Low food intake is still the main cause of undernutrition among children under 5 years in developing countries, particularly those living in rural areas. The prevalences of stunting and underweight in rural areas are 38.1% and 21.7%, respectively, which are higher than those in urban areas (26.4% and 15.3%, respectively)5). Most of developing countries with children suffering undernutrition have enacted programs to overcome this problem6). In the context of Indonesia, programs such as Posyandu have been implemented across Indonesia by the government. To overcome the nutritional problems of young children, Posyandu provides anthropometrical observation, basic medical treatment, and, sometimes, additional CF and health education. However, current data show that a high rate of children are consuming macronutrients and micronutrients below the recommended dietary allowances; this tendency is worse in children in rural areas than in urban areas5,7). In addition, accessibility to food, the affordability of food, and the family's lack of knowledge/skill in preparing food could also be problems for families living in rural areas8).
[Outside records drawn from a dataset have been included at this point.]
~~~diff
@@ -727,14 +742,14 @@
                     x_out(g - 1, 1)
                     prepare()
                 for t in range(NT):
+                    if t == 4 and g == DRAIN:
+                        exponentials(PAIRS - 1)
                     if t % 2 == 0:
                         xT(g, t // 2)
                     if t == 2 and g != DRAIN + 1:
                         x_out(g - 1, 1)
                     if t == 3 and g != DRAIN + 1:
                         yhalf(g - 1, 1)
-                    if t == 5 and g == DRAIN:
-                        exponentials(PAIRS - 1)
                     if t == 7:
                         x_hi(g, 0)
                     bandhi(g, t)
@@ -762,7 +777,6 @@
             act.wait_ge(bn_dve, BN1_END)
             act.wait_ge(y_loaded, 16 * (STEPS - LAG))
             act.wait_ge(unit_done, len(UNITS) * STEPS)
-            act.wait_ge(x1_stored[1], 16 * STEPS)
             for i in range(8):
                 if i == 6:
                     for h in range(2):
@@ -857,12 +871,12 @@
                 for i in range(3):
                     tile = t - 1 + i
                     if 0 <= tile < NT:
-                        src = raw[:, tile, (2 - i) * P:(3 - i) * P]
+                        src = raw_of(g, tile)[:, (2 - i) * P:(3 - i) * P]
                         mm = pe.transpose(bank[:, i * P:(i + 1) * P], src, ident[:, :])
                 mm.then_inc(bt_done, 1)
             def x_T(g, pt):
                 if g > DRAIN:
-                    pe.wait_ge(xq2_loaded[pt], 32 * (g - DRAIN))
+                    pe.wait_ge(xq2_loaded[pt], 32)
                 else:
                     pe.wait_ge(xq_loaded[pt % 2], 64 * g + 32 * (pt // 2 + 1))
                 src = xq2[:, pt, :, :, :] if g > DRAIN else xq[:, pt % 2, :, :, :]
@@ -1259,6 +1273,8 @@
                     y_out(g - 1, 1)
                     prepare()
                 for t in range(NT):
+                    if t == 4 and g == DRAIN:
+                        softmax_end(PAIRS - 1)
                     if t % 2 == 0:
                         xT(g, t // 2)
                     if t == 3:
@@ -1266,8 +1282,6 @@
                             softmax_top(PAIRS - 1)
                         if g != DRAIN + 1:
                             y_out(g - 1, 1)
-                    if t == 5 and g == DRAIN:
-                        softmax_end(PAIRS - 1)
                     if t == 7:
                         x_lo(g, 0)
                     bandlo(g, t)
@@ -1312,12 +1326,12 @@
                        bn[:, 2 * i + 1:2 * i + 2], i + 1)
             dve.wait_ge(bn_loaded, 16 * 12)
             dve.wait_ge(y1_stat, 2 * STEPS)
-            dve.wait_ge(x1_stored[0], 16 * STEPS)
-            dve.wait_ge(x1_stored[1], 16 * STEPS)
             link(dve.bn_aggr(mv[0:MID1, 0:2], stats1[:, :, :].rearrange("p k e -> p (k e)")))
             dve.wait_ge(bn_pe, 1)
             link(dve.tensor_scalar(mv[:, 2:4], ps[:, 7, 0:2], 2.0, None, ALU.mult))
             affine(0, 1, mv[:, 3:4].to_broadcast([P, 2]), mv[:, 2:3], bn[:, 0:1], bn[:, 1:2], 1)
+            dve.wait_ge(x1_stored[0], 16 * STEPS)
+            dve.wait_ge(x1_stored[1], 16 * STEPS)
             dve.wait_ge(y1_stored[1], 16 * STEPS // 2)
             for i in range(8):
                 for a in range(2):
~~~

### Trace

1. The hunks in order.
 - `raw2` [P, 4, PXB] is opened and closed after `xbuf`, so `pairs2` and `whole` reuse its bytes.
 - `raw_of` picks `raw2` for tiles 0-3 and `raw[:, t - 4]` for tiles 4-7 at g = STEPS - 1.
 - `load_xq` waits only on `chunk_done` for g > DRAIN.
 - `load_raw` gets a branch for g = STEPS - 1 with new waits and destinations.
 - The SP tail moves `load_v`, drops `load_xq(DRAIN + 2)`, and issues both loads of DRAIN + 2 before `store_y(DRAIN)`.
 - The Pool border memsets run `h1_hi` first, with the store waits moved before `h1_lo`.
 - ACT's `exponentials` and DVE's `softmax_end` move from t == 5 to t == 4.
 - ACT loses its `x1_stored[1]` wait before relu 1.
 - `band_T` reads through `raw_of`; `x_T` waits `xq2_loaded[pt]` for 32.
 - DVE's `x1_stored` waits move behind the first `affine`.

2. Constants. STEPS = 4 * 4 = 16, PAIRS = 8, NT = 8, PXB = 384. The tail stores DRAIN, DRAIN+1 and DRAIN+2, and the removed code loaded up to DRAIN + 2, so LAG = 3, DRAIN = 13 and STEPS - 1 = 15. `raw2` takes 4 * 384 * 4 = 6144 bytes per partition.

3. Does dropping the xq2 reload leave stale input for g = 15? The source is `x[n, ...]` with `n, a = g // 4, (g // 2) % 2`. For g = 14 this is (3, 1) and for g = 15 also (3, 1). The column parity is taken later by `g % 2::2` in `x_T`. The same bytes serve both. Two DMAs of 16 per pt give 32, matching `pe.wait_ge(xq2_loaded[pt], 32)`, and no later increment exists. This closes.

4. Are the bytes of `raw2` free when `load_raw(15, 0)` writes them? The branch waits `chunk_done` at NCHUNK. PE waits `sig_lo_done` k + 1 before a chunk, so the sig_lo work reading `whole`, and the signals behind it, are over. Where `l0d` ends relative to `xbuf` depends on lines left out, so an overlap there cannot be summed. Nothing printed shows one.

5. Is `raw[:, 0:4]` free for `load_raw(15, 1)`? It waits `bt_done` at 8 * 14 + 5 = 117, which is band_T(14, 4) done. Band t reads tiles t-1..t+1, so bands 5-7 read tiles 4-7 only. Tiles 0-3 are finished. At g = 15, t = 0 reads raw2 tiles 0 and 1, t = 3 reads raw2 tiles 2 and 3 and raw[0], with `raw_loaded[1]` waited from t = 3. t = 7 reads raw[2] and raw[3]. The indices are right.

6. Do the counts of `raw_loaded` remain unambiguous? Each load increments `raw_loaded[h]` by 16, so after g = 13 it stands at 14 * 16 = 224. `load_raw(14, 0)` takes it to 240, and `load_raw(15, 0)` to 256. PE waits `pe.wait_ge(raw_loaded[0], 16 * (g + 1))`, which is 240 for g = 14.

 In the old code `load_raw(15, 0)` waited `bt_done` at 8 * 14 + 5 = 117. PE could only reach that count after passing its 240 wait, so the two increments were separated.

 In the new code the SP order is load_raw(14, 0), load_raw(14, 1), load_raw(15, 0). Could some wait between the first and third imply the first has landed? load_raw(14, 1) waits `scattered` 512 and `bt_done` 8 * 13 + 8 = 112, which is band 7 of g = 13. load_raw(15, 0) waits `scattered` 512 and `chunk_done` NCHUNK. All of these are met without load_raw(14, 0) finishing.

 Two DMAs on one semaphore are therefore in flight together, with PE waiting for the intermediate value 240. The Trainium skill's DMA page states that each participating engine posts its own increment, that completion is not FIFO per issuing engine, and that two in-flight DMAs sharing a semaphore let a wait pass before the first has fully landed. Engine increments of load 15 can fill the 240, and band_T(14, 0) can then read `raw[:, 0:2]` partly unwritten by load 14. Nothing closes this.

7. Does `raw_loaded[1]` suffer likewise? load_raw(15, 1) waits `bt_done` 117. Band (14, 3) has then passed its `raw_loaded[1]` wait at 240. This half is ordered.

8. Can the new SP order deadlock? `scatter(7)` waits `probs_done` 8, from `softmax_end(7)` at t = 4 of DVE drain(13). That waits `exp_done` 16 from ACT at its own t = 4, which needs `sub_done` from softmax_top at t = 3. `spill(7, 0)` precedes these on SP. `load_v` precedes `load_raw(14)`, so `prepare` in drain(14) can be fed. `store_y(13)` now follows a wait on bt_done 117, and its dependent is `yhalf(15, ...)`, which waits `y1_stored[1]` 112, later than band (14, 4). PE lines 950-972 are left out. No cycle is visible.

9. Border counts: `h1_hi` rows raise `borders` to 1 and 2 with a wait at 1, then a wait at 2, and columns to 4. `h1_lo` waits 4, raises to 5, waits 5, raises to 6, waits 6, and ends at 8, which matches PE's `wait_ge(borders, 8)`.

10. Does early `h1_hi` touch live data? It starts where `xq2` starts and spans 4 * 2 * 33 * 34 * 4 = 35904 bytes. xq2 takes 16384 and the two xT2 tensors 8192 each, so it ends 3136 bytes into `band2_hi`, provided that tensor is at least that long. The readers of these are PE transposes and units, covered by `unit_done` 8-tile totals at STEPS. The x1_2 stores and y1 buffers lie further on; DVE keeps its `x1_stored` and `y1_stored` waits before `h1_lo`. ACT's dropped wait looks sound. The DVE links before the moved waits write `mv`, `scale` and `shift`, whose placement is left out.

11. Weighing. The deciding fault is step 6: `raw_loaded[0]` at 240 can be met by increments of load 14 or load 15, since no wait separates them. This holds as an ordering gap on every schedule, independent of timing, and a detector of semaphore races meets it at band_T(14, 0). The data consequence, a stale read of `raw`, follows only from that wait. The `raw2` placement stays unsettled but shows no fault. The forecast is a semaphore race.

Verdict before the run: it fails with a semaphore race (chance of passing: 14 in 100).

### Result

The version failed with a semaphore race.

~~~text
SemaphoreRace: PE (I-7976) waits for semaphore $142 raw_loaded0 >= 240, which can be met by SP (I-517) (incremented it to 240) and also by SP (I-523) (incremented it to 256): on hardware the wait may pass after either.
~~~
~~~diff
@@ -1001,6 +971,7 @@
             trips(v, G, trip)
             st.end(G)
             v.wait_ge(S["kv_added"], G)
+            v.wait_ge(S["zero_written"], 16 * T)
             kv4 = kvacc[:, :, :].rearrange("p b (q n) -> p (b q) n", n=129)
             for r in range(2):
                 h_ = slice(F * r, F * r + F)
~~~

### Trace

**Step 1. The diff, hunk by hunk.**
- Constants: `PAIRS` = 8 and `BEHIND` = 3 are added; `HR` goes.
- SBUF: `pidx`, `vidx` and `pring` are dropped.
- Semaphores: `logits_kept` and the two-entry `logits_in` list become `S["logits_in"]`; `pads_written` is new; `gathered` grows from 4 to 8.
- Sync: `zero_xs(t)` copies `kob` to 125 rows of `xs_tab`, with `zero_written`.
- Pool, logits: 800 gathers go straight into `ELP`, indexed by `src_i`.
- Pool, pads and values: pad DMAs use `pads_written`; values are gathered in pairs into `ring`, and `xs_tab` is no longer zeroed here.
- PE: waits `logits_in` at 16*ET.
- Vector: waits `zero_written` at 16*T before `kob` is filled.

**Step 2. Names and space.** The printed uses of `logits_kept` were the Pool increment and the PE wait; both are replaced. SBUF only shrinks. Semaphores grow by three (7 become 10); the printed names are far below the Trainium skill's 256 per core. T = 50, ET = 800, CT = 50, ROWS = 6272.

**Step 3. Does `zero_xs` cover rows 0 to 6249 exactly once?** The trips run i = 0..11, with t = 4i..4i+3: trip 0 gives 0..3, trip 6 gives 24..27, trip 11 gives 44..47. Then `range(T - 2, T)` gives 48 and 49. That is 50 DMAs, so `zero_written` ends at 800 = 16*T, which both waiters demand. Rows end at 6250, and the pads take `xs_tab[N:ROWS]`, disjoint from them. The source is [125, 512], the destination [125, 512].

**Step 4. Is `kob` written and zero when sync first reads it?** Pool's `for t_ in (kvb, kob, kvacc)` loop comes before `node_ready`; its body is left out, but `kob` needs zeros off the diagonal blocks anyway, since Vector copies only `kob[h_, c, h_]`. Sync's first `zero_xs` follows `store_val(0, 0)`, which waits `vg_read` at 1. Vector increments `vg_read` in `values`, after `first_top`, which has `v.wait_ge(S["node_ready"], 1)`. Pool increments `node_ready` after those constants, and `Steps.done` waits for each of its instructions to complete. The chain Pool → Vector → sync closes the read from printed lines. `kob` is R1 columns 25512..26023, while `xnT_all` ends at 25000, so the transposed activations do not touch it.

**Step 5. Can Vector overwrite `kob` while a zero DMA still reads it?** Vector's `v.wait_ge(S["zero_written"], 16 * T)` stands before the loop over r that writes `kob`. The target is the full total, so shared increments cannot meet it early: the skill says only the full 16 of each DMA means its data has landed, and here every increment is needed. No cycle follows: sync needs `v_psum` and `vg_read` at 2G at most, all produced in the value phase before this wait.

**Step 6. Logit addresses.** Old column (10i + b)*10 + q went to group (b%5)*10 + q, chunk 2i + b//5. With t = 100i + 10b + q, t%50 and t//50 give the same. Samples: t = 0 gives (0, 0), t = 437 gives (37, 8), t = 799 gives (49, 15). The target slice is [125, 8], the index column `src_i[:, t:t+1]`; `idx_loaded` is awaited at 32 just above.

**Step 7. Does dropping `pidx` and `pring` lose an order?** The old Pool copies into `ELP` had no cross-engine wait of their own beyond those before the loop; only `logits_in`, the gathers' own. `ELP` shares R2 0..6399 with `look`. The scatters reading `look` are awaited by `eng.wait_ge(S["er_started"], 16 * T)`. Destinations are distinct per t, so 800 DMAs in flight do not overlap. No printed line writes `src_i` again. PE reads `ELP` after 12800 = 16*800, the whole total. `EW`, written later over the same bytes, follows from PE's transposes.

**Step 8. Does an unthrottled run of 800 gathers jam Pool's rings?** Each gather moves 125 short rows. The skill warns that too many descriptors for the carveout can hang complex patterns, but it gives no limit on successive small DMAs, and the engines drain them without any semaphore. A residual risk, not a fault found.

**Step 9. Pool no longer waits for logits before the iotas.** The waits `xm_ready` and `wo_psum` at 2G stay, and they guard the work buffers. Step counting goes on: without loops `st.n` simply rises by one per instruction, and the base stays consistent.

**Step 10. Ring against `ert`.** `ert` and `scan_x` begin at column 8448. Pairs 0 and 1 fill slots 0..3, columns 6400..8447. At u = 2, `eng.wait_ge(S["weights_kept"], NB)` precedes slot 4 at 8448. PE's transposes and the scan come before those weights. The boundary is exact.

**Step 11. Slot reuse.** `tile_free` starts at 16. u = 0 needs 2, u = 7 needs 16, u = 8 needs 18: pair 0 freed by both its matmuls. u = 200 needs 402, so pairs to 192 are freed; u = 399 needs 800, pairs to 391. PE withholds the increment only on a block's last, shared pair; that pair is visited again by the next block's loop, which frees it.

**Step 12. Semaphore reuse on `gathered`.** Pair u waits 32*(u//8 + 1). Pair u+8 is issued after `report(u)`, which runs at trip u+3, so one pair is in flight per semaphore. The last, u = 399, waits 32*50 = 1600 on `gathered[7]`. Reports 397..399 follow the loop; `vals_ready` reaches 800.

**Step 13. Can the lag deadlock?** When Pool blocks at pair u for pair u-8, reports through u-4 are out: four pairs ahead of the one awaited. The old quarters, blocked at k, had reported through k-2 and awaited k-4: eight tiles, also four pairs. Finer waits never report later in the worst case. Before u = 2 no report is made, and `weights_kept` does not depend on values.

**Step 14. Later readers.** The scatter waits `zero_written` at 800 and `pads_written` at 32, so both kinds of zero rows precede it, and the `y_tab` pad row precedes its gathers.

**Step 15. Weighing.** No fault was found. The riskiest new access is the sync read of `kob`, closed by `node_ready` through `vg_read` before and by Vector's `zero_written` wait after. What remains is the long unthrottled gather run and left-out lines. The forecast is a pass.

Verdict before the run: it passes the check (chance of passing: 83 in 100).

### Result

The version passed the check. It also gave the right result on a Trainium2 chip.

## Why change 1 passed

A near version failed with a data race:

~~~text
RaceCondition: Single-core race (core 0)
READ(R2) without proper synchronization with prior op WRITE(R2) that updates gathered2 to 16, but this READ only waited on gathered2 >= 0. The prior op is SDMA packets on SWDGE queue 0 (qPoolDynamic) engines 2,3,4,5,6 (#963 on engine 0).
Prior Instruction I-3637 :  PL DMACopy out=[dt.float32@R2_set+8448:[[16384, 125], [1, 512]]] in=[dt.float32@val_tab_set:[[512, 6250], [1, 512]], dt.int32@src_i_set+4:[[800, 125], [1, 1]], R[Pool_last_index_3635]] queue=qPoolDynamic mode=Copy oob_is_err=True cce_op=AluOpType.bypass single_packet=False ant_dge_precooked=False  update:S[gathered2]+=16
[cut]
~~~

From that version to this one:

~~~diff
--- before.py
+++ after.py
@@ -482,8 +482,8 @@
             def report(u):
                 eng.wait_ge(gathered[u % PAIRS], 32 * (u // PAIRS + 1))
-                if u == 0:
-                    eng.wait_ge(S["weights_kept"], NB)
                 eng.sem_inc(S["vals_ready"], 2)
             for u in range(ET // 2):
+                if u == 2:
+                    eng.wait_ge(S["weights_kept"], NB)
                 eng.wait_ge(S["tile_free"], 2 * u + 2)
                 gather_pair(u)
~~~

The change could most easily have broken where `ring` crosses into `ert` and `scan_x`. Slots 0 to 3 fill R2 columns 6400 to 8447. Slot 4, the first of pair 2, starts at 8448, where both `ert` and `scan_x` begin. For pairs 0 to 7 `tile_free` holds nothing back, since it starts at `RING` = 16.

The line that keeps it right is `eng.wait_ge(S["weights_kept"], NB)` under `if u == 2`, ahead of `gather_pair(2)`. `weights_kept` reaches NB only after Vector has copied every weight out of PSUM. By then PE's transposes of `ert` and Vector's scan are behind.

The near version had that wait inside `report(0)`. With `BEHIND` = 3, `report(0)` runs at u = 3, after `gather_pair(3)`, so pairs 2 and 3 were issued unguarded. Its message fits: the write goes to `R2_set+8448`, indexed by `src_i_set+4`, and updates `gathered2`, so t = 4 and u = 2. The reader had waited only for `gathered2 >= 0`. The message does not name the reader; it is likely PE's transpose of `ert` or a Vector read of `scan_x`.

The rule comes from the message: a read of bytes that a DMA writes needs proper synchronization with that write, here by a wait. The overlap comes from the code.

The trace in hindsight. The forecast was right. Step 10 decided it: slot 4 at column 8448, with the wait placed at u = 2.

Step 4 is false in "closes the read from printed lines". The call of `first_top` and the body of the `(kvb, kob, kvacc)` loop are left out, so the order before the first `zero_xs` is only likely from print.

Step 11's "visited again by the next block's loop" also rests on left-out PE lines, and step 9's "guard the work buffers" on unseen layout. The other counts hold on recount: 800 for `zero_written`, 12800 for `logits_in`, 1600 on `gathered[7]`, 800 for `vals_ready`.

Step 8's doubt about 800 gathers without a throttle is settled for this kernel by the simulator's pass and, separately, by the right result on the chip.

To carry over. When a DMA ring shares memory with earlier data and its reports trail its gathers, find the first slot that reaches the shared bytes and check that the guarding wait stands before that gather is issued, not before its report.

A local approach to improving the nutritional status of children is needed. The World Health Organization (WHO)/United Nations Children's Fund Global Strategy for Infant and Young Child Feeding emphasizes the use of suitable locally available foods. Affordable, available, and locally contextual CF recommendations that take into account cultural diversity and food availability are more likely to result in long-term improvements in CF practices than are general recommendations9). In the Indonesian context, an Integrated Health Service Post (Posyandu) has become the central program for improving Maternal and Child Health10). Posyandu is a community-based effort; it must be carried out by, from, and for the community. Thus, community participation is essential for implementing the basic health effort11). In order to improve its function, Posyandu needed to be reformed as a Nursing Feeding Center (NFC) to facilitate localfood-based complementary feeding (LFCF) within the community.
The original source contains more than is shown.